Monday, April 11, 2016

Chapter 6 Compassion

This chapter made me feel guilty. I have had limited patience with this year's group and I hate that about myself. They have pushed every single button I have. There were several things I want to try for next year, though.

Clark's guidelines for building the classroom team rapport were awesome and I plan on practicing these next year (140-141). I also want to adopt a senior citizen. This year, Howard's mom was moved from the Assisted Living to the Nursing Home and I know how much she enjoys visits by kids.

In this chapter, one point really stood out to me:

"In our society, children seem to have less and less respect for others, especially adults.
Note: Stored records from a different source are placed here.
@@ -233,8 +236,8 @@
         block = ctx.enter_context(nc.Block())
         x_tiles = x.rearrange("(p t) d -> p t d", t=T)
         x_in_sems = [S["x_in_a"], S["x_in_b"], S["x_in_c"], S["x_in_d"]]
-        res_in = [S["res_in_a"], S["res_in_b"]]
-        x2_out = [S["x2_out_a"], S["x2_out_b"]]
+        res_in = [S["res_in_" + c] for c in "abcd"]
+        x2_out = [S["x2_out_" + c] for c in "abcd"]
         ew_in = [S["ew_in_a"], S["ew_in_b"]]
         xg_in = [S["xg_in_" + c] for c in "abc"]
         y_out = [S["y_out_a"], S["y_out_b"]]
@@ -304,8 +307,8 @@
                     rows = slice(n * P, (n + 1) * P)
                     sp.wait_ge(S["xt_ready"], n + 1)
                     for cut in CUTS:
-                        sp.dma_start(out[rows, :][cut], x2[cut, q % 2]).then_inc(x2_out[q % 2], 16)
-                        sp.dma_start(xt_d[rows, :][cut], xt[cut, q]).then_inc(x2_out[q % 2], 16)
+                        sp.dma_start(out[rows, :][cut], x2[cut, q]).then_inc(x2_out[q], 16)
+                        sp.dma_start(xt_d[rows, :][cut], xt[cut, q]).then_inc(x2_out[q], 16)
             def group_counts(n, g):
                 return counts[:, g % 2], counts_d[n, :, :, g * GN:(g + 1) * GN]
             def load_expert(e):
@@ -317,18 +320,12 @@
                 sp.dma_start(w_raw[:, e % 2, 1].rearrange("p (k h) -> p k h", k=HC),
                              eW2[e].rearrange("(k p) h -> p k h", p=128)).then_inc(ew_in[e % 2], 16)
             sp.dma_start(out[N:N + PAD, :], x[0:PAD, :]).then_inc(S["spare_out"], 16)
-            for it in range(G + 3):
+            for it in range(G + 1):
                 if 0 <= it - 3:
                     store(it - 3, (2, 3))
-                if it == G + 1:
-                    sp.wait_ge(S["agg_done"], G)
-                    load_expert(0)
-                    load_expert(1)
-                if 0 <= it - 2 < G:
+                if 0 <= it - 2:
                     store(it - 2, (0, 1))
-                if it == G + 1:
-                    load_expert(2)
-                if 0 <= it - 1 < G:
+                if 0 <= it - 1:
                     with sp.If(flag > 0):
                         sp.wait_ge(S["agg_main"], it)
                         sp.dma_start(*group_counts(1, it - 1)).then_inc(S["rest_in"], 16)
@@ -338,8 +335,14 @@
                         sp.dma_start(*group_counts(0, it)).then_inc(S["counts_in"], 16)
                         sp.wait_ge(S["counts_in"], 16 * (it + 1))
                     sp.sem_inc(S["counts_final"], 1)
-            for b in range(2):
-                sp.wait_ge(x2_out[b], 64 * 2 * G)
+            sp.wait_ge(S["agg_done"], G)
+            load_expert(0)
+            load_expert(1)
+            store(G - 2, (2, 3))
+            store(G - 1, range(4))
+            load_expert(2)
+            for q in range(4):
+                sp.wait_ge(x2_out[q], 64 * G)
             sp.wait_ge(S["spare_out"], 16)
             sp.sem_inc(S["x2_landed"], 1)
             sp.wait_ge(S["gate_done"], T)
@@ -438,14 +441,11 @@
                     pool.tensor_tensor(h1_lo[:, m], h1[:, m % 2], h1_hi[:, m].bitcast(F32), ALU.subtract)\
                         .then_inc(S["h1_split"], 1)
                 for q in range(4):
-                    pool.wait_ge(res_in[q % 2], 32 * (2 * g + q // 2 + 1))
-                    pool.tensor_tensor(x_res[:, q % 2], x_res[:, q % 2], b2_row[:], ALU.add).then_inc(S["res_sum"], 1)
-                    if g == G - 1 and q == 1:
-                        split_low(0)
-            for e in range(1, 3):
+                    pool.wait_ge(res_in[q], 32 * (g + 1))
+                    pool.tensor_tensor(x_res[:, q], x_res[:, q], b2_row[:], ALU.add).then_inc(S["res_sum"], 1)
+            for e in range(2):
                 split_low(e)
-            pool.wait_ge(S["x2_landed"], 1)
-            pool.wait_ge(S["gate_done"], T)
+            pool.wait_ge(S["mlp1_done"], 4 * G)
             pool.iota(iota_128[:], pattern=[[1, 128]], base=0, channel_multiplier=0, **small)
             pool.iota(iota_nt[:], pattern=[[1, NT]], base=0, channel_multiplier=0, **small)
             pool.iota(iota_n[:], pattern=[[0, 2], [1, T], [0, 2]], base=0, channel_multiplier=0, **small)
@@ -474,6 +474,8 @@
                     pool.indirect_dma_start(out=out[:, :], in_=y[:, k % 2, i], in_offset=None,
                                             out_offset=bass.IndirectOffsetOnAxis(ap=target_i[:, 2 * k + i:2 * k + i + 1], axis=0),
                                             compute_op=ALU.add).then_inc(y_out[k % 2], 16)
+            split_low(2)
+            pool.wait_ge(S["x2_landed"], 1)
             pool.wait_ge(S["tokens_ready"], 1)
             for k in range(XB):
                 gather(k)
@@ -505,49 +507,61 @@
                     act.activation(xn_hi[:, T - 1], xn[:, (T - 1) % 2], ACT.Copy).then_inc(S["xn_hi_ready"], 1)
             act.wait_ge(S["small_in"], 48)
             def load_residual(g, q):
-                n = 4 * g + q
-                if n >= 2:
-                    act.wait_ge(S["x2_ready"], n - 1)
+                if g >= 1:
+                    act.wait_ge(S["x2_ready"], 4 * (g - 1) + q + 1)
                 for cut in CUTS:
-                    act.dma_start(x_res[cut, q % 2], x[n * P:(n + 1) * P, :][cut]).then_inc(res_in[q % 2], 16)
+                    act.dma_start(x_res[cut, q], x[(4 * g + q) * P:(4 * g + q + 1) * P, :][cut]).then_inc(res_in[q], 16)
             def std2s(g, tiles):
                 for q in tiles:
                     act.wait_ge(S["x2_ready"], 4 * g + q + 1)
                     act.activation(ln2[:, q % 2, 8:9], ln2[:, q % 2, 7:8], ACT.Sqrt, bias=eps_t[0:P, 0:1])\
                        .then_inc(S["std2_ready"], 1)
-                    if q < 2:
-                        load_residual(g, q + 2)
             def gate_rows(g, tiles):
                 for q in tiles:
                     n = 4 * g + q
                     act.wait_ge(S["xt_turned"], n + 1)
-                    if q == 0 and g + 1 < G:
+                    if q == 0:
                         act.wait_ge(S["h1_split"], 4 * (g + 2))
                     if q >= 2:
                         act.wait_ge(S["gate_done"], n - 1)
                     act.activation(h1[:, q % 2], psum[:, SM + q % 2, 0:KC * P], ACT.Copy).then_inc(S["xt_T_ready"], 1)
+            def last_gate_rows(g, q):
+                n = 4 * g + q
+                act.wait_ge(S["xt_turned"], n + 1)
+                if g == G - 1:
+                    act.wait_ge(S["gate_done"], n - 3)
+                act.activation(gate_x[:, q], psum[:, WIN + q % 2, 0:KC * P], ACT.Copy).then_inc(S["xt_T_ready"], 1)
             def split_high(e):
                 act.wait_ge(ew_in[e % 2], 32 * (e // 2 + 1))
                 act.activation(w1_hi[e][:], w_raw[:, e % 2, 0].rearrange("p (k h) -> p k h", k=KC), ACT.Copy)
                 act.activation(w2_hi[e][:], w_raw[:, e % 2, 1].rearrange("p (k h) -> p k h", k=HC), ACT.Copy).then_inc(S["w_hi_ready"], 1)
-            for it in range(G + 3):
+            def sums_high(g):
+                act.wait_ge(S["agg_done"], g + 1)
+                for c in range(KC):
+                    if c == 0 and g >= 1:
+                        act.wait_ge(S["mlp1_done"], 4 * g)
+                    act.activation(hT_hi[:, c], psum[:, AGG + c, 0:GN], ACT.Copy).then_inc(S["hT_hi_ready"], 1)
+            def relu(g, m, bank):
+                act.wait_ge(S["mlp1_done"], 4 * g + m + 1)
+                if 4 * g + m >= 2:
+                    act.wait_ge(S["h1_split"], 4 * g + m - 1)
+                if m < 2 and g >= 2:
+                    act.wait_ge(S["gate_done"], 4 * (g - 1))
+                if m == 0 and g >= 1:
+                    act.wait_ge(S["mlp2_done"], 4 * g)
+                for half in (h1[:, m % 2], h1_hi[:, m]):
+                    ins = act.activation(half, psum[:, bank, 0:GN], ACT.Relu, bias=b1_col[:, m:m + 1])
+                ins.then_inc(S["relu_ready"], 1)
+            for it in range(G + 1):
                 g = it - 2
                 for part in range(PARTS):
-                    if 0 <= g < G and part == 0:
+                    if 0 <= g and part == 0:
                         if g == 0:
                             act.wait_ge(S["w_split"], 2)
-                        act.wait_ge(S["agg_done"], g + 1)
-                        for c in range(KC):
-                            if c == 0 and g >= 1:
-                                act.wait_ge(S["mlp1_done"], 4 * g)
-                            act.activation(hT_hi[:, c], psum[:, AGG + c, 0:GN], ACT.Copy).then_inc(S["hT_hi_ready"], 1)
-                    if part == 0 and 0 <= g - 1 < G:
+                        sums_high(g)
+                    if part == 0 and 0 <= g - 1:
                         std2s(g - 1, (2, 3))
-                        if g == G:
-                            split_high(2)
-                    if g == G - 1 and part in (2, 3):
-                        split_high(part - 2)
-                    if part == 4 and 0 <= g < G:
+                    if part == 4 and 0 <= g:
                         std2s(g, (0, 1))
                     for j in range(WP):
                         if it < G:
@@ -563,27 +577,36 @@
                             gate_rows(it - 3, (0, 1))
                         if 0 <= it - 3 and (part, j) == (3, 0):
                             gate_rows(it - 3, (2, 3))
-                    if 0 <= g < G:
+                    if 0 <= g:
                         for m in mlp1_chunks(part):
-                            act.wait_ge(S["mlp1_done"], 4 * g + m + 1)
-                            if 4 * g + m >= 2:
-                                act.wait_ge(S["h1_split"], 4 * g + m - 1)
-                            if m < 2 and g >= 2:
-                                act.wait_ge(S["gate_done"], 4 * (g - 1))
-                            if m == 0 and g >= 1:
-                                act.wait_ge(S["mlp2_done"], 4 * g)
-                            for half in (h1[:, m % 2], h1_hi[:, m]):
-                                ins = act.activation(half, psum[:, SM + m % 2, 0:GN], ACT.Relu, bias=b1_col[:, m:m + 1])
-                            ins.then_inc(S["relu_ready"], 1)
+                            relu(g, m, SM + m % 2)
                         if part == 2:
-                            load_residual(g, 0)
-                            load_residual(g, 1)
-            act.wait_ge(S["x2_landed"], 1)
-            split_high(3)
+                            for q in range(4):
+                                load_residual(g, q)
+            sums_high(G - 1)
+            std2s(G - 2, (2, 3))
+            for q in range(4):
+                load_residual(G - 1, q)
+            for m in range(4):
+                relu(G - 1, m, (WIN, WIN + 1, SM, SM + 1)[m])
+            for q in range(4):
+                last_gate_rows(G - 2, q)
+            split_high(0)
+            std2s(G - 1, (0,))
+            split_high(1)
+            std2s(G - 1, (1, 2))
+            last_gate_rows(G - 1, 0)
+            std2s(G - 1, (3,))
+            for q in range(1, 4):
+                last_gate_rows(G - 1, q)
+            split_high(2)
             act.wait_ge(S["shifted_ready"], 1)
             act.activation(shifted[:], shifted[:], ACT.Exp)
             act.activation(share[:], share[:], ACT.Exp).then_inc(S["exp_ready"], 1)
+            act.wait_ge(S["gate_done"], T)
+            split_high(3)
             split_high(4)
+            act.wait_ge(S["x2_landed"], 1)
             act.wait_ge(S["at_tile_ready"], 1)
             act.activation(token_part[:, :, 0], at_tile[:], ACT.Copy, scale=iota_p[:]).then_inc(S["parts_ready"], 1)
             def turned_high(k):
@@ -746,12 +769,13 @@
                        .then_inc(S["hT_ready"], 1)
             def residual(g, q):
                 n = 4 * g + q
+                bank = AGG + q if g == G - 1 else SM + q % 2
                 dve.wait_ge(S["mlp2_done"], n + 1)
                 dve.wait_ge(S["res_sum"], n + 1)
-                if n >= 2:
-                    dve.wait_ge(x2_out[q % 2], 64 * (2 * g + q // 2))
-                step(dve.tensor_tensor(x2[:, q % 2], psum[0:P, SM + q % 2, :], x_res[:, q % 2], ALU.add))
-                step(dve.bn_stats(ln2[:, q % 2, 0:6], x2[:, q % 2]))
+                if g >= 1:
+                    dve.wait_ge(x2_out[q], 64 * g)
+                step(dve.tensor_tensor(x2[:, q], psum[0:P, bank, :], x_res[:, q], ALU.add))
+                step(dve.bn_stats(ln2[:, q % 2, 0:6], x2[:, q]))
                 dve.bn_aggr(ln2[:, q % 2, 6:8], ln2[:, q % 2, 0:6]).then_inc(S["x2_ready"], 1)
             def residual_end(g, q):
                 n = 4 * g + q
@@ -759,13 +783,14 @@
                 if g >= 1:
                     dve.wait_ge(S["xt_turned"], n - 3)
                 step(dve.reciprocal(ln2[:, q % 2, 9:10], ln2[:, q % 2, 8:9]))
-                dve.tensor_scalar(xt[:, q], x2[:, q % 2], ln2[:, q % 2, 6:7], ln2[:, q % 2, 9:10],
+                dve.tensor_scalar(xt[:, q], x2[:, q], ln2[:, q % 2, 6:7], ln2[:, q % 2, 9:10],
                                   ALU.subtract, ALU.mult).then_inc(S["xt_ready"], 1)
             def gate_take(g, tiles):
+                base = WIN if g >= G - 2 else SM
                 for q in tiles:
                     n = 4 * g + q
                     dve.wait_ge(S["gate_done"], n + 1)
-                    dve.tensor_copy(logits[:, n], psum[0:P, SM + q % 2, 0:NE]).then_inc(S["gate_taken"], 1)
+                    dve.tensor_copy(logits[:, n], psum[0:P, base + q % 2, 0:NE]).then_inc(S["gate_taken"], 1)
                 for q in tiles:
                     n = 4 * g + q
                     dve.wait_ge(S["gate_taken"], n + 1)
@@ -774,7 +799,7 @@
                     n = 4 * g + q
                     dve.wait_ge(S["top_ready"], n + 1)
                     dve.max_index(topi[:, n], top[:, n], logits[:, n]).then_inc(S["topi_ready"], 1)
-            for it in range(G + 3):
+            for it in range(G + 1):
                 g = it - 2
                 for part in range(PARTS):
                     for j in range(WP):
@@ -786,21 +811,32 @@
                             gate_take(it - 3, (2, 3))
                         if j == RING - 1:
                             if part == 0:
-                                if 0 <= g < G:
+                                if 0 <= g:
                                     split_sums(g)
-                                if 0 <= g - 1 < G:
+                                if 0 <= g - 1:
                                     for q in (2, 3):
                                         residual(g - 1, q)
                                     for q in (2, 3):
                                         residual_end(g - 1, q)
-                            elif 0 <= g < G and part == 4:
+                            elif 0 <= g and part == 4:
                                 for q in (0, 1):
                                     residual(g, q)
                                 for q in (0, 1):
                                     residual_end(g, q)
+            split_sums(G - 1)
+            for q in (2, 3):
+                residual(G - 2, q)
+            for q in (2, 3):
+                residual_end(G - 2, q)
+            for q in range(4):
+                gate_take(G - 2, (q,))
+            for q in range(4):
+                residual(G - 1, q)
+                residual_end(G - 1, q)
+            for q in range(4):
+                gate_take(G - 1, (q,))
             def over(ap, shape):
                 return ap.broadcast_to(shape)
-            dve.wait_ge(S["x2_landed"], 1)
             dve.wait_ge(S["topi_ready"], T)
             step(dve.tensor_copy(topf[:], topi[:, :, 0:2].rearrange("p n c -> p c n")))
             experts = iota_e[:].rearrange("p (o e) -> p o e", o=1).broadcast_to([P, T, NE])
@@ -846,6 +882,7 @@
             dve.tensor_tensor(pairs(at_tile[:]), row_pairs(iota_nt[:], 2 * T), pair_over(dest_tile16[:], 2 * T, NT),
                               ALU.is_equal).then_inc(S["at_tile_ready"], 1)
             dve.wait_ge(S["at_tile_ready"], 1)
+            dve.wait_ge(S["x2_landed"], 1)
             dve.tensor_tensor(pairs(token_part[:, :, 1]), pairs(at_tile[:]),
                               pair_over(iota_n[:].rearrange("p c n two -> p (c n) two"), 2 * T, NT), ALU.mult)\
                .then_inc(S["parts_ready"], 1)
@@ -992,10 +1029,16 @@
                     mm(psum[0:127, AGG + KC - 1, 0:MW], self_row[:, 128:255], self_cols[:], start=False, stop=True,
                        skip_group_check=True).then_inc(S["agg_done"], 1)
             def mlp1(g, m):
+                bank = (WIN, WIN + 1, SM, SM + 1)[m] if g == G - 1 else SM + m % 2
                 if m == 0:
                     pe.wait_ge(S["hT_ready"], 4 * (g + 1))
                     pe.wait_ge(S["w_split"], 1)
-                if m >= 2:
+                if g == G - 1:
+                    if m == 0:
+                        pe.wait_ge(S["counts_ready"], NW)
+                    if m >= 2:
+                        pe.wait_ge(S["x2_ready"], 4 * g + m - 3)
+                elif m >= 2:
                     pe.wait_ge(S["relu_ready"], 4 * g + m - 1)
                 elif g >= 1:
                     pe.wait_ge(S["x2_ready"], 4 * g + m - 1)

I think the main reason for this is that they aren't forming bonds with adults as they used to" (137).

 

This really hit home. I often wonder why in the world some of our students speak to adults the way they do and this makes perfect sense. I wished I knew how to correct this...

For posting, choose one idea/point and share with the group.

5 comments:

  1. "Our society is becoming centered on the fast(technology-quick answers), devoted to the young(media perception-magazines?), and embarrassed by the old."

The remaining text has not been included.